* PROBLEM DETAILS: Line by line, copy the data below exactly.

* INFORMATION PROVIDED:
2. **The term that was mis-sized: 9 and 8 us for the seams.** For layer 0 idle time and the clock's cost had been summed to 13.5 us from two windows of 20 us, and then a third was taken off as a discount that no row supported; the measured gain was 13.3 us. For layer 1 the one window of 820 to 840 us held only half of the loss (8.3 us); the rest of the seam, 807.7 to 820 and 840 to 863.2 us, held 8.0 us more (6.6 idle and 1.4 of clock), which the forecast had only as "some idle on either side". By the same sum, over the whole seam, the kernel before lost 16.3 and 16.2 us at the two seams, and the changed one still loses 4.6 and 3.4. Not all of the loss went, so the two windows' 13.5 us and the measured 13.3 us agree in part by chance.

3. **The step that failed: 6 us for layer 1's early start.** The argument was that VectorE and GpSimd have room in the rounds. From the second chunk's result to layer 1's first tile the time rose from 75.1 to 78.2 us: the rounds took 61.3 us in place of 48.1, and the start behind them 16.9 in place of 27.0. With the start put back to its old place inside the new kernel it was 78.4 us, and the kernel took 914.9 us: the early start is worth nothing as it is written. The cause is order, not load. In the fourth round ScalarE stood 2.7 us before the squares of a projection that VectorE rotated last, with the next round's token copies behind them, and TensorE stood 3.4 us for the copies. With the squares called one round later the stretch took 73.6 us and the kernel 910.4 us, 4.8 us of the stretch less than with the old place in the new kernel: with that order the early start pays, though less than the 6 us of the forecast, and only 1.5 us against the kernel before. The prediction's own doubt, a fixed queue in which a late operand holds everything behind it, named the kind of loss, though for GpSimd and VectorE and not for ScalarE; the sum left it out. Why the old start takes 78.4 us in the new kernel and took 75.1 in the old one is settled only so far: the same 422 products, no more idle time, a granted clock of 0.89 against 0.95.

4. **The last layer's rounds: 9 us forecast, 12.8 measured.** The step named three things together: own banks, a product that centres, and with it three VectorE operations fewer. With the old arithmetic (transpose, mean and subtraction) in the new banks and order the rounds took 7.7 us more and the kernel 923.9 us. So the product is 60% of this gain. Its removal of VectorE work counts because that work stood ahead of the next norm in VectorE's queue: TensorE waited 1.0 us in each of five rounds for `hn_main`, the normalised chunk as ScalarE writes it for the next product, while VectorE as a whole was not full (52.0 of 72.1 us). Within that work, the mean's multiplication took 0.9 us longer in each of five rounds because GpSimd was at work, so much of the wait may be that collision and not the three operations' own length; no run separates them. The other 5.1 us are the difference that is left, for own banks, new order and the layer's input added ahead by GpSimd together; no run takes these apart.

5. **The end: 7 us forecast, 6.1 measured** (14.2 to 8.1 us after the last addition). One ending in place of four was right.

* TASK OUTPUT:
2. **The term that was mis-sized: 9 and 8 us for the seams.** For layer 0 idle time and the clock's cost had been summed to 13.5 us from two windows of 20 us, and then a third was taken off as a discount that no row supported; the measured gain was 13.3 us. For layer 1 the one window of 820 to 840 us held only half of the loss (8.3 us); the rest of the seam, 807.7 to 820 and 840 to 863.2 us, held 8.0 us more (6.6 idle and 1.4 of clock), which the forecast had only as "some idle on either side". By the same sum, over the whole seam, the kernel before lost 16.3 and 16.2 us at the two seams, and the changed one still loses 4.6 and 3.4. Not all of the loss went, so the two windows' 13.5 us and the measured 13.3 us agree in part by chance.

3. **The step that failed: 6 us for layer 1's early start.** The argument was that VectorE and GpSimd have room in the rounds. From the second chunk's result to layer 1's first tile the time rose from 75.1 to 78.2 us: the rounds took 61.3 us in place of 48.1, and the start behind them 16.9 in place of 27.0. With the start put back to its old place inside the new kernel it was 78.4 us, and the kernel took 914.9 us: the early start is worth nothing as it is written. The cause is order, not load. In the fourth round ScalarE stood 2.7 us before the squares of a projection that VectorE rotated last, with the next round's token copies behind them, and TensorE stood 3.4 us for the copies. With the squares called one round later the stretch took 73.6 us and the kernel 910.4 us, 4.8 us of the stretch less than with the old place in the new kernel: with that order the early start pays, though less than the 6 us of the forecast, and only 1.5 us against the kernel before. The prediction's own doubt, a fixed queue in which a late operand holds everything behind it, named the kind of loss, though for GpSimd and VectorE and not for ScalarE; the sum left it out. Why the old start takes 78.4 us in the new kernel and took 75.1 in the old one is settled only so far: the same 422 products, no more idle time, a granted clock of 0.89 against 0.95.

4. **The last layer's rounds: 9 us forecast, 12.8 measured.** The step named three things together: own banks, a product that centres, and with it three VectorE operations fewer. With the old arithmetic (transpose, mean and subtraction) in the new banks and order the rounds took 7.7 us more and the kernel 923.9 us. So the product is 60% of this gain. Its removal of VectorE work counts because that work stood ahead of the next norm in VectorE's queue: TensorE waited 1.0 us in each of five rounds for `hn_main`, the normalised chunk as ScalarE writes it for the next product, while VectorE as a whole was not full (52.0 of 72.1 us). Within that work, the mean's multiplication took 0.9 us longer in each of five rounds because GpSimd was at work, so much of the wait may be that collision and not the three operations' own length; no run separates them. The other 5.1 us are the difference that is left, for own banks, new order and the layer's input added ahead by GpSimd together; no run takes these apart.

5. **The end: 7 us forecast, 6.1 measured** (14.2 to 8.1 us after the last addition). One ending in place of four was right.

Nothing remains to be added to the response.